Я лежал с закрытыми глазами, лениво прислушиваясь. До меня доносился стук лошадиных копыт, размеренно шагающих по каменным плитам. Звенело металлом оружие на людях и конская упряжь, и я понял, что какая-то кавалькада движется по улице под моими окнами. И я без всякого интереса подумал, кто бы это мог быть. Откуда-то, точнее, я знал откуда — с постоялого двора — доносился стук копыт и нетерпеливое ржание, в котором я узнал ржание моей лошади, ожидающей меня.

Послышались шаги — как будто осторожные, почтительные и вместе с тем намеренно громкие, с желанием разбудить меня, если я еще сплю. Я внутренне улыбнулся этой шутовской проделке.

— Понс, — приказал я, не открывая глаз, — воды, холодной воды, живо. Я вчера хлебнул лишнего, и теперь мое горло пересохло.

— И спали слишком долго сегодня, — пожурил меня он, подавая мне воду, которую держал уже в руках.

Я сел, открыл глаза и поднес кубок ко рту обеими руками. Утоляя жажду, я смотрел на Понса.

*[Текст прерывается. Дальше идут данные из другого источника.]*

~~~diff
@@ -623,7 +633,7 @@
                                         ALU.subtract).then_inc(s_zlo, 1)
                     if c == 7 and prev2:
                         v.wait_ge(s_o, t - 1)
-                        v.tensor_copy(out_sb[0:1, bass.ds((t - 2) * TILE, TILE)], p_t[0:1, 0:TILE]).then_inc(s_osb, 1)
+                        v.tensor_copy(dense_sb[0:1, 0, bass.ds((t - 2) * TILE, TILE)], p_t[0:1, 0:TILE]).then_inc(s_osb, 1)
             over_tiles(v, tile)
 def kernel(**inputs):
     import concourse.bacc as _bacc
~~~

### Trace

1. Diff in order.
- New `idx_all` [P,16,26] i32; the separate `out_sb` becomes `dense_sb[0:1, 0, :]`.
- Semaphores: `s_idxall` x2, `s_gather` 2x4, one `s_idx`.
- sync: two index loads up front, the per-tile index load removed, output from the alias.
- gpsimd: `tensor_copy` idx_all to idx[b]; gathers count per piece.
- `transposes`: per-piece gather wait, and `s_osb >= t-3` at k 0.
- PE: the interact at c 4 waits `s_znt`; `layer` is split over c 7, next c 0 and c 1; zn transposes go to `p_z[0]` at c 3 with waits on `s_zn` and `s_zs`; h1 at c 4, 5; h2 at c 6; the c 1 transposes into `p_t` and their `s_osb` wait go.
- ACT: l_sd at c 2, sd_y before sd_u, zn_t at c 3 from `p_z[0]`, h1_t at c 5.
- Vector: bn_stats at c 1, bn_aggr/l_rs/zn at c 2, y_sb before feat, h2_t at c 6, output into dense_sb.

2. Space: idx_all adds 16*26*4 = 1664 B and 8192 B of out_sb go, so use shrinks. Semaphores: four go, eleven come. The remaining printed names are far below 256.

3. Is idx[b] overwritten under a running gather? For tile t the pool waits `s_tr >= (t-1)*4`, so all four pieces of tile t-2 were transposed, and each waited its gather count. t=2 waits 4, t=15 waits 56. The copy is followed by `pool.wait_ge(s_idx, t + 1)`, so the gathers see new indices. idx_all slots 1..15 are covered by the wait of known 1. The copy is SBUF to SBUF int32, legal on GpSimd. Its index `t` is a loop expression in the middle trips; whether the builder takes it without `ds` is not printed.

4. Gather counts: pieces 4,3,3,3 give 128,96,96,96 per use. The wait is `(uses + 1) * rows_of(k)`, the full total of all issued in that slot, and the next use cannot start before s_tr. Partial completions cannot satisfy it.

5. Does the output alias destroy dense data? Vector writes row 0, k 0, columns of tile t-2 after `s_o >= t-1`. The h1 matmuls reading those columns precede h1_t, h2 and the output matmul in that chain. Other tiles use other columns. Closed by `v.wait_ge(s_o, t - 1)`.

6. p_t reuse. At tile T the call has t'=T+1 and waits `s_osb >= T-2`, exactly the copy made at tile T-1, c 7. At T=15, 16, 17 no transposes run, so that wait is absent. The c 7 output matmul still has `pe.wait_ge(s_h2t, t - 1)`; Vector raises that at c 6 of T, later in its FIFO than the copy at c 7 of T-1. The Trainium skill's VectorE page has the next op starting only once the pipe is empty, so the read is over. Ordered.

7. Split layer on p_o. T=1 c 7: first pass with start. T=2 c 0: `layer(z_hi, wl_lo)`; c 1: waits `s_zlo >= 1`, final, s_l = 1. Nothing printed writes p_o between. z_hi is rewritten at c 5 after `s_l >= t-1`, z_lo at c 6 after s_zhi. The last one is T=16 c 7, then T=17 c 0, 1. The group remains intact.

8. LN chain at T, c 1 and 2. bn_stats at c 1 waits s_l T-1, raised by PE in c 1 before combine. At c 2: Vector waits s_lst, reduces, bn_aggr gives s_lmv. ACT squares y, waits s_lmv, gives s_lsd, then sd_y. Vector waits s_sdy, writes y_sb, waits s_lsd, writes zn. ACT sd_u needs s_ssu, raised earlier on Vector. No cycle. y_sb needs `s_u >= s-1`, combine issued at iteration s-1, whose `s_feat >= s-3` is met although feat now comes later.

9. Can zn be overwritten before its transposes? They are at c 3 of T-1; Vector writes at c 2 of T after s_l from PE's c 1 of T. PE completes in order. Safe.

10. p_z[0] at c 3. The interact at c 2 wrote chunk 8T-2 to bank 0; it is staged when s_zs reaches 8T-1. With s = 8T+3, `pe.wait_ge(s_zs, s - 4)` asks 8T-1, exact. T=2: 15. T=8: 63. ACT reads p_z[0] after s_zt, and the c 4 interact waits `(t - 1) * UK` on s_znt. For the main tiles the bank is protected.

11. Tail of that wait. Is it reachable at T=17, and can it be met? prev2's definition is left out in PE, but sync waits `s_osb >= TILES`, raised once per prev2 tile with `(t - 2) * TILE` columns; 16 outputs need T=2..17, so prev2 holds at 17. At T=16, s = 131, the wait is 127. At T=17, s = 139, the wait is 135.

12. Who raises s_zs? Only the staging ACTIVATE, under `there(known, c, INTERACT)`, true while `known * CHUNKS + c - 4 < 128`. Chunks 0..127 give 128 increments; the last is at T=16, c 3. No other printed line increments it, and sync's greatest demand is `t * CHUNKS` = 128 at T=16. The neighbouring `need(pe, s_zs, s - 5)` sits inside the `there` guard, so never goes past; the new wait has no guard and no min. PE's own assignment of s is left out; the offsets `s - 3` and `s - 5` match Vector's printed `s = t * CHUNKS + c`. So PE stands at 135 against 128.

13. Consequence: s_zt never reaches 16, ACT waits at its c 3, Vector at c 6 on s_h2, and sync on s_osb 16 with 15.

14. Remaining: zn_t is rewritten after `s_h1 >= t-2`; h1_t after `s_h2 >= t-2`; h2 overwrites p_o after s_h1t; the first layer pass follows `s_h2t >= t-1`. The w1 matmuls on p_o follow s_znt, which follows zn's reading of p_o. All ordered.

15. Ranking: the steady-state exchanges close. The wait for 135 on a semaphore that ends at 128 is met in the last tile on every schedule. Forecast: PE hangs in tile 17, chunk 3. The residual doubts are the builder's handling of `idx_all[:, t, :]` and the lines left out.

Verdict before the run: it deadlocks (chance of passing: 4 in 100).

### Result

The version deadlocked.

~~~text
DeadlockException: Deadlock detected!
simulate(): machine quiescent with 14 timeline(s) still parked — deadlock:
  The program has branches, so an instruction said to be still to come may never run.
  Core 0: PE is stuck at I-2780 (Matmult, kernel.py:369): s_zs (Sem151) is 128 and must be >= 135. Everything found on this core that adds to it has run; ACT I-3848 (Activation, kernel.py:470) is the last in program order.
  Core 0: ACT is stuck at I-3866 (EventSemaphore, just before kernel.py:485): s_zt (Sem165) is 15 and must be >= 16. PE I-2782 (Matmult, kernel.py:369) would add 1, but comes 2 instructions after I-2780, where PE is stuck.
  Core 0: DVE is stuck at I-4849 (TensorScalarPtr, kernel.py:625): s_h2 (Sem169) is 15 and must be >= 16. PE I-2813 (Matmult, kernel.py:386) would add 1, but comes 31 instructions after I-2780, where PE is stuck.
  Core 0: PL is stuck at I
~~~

Заметьте две вещи. Я говорил по-французски; я не сознавал, что говорю по-французски. Только потом, вернувшись в одиночку и припоминая то, что я сейчас рассказываю, я вспомнил, что говорил по-французски, и говорил хорошо. Что касается меня, Даррела Стэндинга, в настоящее время пишущего эти строки в отделении для убийц в Фолсемской тюрьме, то я знал только гимназический французский, достаточный лишь для чтения на этом языке. Говорить же я совсем не мог и вряд ли правильно произносил французские слова.

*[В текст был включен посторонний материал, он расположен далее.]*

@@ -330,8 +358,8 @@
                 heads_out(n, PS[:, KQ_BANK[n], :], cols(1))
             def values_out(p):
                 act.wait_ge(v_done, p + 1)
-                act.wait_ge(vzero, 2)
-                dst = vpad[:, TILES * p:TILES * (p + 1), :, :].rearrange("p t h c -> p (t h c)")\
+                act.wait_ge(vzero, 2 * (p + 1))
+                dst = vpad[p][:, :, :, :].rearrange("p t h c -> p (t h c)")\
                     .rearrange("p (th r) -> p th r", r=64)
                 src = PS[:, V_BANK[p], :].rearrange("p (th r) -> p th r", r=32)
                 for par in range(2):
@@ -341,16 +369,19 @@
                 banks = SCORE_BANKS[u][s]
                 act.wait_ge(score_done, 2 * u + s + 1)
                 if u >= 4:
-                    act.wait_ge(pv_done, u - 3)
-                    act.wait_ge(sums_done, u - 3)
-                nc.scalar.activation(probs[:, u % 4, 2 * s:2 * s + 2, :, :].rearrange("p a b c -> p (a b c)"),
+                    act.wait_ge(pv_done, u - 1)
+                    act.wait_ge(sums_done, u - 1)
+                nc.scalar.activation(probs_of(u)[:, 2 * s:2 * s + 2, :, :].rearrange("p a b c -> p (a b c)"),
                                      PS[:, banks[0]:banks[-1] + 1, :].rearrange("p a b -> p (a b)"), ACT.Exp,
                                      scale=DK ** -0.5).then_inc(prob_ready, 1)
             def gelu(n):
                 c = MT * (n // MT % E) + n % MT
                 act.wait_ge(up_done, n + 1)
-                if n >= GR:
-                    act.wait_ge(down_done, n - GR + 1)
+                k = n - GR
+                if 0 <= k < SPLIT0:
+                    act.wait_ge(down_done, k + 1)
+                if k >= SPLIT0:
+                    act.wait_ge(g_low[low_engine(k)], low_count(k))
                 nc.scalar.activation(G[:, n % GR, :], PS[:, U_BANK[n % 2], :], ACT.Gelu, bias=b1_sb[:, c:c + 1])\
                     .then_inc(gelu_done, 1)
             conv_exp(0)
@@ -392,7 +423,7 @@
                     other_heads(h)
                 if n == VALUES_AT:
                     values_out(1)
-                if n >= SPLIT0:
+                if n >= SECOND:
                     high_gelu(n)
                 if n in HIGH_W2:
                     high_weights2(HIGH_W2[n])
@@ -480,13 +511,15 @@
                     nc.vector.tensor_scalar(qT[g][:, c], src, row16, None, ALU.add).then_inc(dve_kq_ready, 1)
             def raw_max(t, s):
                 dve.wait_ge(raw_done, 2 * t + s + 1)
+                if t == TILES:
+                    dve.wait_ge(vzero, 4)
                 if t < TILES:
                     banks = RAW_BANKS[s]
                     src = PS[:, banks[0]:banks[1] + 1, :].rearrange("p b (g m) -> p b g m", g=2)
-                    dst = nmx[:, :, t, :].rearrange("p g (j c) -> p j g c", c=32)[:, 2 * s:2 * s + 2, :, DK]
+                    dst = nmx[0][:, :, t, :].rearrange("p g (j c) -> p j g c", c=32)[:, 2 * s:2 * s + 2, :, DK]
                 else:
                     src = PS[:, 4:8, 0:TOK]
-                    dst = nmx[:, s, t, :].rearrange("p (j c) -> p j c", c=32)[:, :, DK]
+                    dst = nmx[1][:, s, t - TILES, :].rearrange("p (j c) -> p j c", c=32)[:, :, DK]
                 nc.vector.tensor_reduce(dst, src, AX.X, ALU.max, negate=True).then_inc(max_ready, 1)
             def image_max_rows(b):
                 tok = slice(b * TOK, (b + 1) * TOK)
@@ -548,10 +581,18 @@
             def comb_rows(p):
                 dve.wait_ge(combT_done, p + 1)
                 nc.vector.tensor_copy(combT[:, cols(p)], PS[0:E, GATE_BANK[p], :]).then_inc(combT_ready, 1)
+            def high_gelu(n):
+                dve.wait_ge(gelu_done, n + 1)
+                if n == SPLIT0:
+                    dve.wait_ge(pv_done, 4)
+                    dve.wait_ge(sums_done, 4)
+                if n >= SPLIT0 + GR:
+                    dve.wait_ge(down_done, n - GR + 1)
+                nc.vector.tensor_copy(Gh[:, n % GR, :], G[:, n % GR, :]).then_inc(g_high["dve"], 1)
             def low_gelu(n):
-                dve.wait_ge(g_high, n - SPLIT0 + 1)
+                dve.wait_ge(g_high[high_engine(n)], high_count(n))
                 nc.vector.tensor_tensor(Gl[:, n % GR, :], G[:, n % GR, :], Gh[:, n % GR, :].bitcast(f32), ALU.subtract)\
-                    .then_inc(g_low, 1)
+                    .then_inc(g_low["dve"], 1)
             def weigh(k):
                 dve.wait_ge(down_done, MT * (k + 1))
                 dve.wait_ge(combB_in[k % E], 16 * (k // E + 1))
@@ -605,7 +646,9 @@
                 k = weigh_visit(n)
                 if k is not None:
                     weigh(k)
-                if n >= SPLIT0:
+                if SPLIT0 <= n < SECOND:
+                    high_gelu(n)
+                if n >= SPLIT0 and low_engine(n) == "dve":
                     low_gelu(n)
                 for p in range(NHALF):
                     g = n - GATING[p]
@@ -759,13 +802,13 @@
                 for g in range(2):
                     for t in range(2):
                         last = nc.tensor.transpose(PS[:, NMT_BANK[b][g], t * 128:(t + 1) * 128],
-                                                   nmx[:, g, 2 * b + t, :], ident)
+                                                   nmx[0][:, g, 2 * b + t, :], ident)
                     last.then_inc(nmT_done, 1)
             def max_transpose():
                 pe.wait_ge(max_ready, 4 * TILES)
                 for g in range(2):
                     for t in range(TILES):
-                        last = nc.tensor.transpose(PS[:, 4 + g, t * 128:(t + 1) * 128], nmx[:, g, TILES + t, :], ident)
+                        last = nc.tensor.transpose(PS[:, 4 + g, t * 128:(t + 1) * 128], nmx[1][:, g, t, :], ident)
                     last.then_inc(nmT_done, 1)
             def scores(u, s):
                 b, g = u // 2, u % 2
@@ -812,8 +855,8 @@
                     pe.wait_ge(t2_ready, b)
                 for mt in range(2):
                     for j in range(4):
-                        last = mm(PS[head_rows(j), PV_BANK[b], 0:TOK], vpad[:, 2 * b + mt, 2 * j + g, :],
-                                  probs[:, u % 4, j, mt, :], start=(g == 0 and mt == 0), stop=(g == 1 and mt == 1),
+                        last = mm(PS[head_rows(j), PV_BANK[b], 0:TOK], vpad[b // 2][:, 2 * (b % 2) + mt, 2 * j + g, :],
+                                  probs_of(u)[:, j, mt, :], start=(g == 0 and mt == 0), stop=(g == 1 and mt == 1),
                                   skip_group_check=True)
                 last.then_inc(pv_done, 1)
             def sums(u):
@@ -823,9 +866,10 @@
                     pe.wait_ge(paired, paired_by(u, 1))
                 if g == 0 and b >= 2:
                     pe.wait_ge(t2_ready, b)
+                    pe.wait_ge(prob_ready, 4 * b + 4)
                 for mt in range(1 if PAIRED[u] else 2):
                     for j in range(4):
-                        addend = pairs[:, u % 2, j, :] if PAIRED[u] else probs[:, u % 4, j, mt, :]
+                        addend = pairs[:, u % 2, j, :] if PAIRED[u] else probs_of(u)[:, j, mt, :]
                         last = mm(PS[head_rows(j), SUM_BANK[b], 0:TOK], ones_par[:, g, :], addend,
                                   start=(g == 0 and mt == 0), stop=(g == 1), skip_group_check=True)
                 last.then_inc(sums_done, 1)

Но возвращусь к рассказу. Понс был маленьким, сухим стариком. Он родился в нашем доме — я знаю это, потому что как раз в тот день, который я описываю, об этом было упомянуто. Ему исполнилось шестьдесят лет. У него почти не оставалось зубов; несмотря на заметную хромоту, заставлявшую его ходить вприпрыжку, он был очень проворен и ловок. Притом он был бесстыдно фамильярен; это по той причине, что он прожил в моем доме шестьдесят лет. Он был слугой моего отца еще до того, как я начал ходить, а после смерти отца (Понс и я говорили об этом в тот день) он стал моим слугой. Хромым он стал на поле битвы в Италии, во время кавалерийской атаки. Он вытащил моего отца из-под копыт вражеских лошадей, был ранен в бедро, упал на землю и сам попал под копыта. Мой отец, находившийся в сознании, но беспомощный из-за собственных ран, был свидетелем этого. Таким-то образом Понс приобрел право на наглую фамильярность, по крайней мере, с сыном моего отца.

Понс покачал головой, глядя, как жадно я пью воду.

— Ты слышал, как она закипела? — пошутил я, отдавая пустой кубок.

— Совсем как отец, — сказал он безнадежно. — Но ваш отец умел кроме того и нечто другое, что вряд ли умеете вы.

— У него был больной желудок, — поддразнил я Понса, — его мутило от одного глотка спиртного. Вот он и не пил, потому что ему не было от этого радости.

Пока мы говорили, Понс раскладывал на кровати мой костюм.

— Пейте, господин, — ответил он. — Это вам не повредит. Вы умрете со здоровым желудком.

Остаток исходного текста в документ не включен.